If it were not for the very definite evidences of Hardy's reading in the German philosophers encountered in the novels from the year 1887 onward, one might be justified in denying to him anything but the merest smattering of German. But The Woodlanders contains unmistakable evidences of the influence of the Nineteenth Century transcendentalists; in Tess of the D'Urbervilles one can follow out with some degree of accuracy the path of Schopenhauer's inroads on Hardy's thought and its expression; and in Jude the Obscure, Humboldt and others come to the fore.

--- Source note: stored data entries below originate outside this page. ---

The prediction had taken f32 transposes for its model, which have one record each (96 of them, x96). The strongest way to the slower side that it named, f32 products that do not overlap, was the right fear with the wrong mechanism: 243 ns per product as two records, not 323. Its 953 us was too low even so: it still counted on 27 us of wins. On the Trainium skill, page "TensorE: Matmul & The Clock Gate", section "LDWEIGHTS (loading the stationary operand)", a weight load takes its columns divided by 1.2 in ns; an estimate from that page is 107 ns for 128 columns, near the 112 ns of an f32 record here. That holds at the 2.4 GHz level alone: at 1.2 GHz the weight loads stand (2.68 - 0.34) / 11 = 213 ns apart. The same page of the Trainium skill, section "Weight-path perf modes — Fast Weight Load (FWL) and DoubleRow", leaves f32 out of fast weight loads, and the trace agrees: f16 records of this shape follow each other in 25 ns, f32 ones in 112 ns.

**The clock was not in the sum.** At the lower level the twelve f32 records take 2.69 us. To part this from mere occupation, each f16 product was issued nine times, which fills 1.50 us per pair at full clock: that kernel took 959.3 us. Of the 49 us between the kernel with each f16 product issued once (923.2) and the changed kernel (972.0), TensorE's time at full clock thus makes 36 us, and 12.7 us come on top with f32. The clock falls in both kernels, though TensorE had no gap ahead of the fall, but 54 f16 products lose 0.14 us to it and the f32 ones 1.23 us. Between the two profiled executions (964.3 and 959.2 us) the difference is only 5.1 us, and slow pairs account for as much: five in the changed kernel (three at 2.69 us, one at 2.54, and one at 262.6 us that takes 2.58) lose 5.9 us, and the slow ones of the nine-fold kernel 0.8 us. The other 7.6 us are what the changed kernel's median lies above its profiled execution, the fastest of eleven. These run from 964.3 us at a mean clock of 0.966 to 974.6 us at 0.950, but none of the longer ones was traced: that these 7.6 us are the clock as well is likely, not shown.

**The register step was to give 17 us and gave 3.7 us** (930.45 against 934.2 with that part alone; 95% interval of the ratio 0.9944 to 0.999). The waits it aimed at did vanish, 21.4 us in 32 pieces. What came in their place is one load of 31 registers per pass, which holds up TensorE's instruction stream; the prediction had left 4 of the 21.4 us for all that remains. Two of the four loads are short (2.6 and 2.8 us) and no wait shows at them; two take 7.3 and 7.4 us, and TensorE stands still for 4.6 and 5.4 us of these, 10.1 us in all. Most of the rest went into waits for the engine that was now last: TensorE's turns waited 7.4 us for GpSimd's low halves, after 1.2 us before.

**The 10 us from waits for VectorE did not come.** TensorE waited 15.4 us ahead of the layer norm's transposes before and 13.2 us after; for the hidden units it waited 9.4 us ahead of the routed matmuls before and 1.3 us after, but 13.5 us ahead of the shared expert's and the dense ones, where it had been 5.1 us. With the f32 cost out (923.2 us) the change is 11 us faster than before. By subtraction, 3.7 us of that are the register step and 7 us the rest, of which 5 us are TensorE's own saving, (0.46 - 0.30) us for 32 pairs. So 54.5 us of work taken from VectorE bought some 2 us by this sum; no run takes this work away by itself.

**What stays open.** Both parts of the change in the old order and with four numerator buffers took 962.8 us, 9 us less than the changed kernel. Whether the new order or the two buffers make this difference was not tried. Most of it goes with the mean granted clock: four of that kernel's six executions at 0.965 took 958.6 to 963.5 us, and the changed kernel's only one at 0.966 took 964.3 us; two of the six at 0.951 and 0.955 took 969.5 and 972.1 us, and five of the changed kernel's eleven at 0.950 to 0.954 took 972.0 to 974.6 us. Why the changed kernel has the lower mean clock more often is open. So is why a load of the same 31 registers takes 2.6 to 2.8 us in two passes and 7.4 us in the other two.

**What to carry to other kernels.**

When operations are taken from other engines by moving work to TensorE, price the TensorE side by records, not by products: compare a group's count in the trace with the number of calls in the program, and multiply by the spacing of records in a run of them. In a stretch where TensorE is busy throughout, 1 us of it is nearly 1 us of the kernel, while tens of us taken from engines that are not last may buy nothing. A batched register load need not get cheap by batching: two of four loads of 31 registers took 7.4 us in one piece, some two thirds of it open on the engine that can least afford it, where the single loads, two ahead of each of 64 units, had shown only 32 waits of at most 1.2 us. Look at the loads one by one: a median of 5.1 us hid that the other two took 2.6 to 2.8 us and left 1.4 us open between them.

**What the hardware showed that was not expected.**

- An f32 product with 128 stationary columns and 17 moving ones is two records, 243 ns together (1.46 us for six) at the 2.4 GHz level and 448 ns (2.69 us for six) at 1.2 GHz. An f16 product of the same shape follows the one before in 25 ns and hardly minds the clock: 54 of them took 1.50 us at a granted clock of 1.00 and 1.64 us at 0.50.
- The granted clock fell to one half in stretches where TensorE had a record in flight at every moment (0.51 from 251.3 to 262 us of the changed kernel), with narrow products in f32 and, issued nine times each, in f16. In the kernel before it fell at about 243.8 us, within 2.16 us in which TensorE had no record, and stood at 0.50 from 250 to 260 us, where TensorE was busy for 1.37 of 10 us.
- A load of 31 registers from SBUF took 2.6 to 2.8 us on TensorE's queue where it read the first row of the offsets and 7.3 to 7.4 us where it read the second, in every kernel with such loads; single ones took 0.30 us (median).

It would be pointing out the very obvious to show in any detail Hardy's familiarity with the great English writers, from Sir Thomas Wyatt to Swinburne. Not only the more "literary" types of poetic composition claim his attention, but also such things as the old ballads, folk-plays and the saints' legends. The great Elizabethan outburst of literature fascinated him, and Shakespeare is mentioned in nearly every novel. With Milton he was, of course, familiar, and, among a host of other well-known figures that appear in his pages, he singled Defoe out for his especial admiration. Of the leaders of the great Romantic movement of the early Nineteenth Century he was particularly fond of Shelley, Coleridge, and Keats; and Wordsworth stimulated his interest, if not always his approval. Tennyson and Browning came in chiefly for criticism of their "optimism," Rosetti for his typically Pre-Raphaelitish absurdities of expression. Of American writers he mentioned Poe and Whitman. Although Hardy, as a writer, was singularly independent of "literary influences," echoes of Shakespeare, Milton (especially in The Dynasts), and Shelley can sometimes be heard in his poems, and his enthusiasm for the matter-of-fact but vivid and individual prose style, and the fearless realism of Defoe was undoubtedly responsible in large measure for those qualities as they are found in his fiction.

The modern literary world is presented from the amateur writer's standpoint in most interesting fashion in the discussion of Elfride's Gothic Romance: The Court of Kellyon Castle, and of Ethelberta's publication of her efforts in the writing of vers de societé, a book "teeming with ideas bright as mirrors and just as unsubstantial . . . to justify the ways of girls to men."

Hardy had very little to say directly of his opinions on the art of poetry itself, but the little that he did say is of the utmost significance. In the first place, he took pains to combat the popular notion of the poet and the poet's life. For instance, when Christopher Julian's simple-minded sister, Faith, is asked if Ethelberta is really a poetess, she replies, "That I cannot say. She is very clever at verses; but she don’t lean over gates to see the sun, and goes to church as regular as you or I, so I should hardly be inclined to say that she's the complete thing. . . ." One may notice also the following bit of burlesque dialogue in The Hand of Ethelberta, in which the same fallacious views of the practice of poetry are ridiculed with rather broad satirical strokes:


After a pause Neigh remarked half-privately to their host, who was his uncle: "Your butler Chickerel is a very intelligent man, as I have heard."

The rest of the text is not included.